Records: Begin
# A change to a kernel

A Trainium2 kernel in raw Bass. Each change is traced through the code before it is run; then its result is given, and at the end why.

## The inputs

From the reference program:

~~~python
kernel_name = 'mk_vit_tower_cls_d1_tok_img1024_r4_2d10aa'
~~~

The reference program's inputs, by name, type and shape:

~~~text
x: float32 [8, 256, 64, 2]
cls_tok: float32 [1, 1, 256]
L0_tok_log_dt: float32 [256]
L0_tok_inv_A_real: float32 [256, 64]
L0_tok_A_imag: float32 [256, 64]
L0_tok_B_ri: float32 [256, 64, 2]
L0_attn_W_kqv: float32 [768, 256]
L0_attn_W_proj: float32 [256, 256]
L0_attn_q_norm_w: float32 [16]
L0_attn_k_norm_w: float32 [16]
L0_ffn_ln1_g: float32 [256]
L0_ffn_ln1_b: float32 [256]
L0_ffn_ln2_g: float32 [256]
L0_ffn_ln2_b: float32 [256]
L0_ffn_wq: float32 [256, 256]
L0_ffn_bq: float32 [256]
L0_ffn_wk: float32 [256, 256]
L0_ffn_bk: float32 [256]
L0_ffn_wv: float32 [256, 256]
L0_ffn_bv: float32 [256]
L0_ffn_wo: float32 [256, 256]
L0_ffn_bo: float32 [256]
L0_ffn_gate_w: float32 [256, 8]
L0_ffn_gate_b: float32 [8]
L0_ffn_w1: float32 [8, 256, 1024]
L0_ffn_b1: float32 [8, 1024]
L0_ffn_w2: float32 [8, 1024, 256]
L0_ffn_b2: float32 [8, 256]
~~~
Records: End
__Task directions__
Exact copies of every record above are required.

__Finished task__
# A change to a kernel

A Trainium2 kernel in raw Bass. Each change is traced through the code before it is run; then its result is given, and at the end why.

## The inputs

From the reference program:

~~~python
kernel_name = 'mk_vit_tower_cls_d1_tok_img1024_r4_2d10aa'
~~~

The reference program's inputs, by name, type and shape:

~~~text
x: float32 [8, 256, 64, 2]
cls_tok: float32 [1, 1, 256]
L0_tok_log_dt: float32 [256]
L0_tok_inv_A_real: float32 [256, 64]
L0_tok_A_imag: float32 [256, 64]
L0_tok_B_ri: float32 [256, 64, 2]
L0_attn_W_kqv: float32 [768, 256]
L0_attn_W_proj: float32 [256, 256]
L0_attn_q_norm_w: float32 [16]
L0_attn_k_norm_w: float32 [16]
L0_ffn_ln1_g: float32 [256]
L0_ffn_ln1_b: float32 [256]
L0_ffn_ln2_g: float32 [256]
L0_ffn_ln2_b: float32 [256]
L0_ffn_wq: float32 [256, 256]
L0_ffn_bq: float32 [256]
L0_ffn_wk: float32 [256, 256]
L0_ffn_bk: float32 [256]
L0_ffn_wv: float32 [256, 256]
L0_ffn_bv: float32 [256]
L0_ffn_wo: float32 [256, 256]
L0_ffn_bo: float32 [256]
L0_ffn_gate_w: float32 [256, 8]
L0_ffn_gate_b: float32 [8]
L0_ffn_w1: float32 [8, 256, 1024]
L0_ffn_b1: float32 [8, 1024]
L0_ffn_w2: float32 [8, 1024, 256]
L0_ffn_b2: float32 [8, 256]
~~~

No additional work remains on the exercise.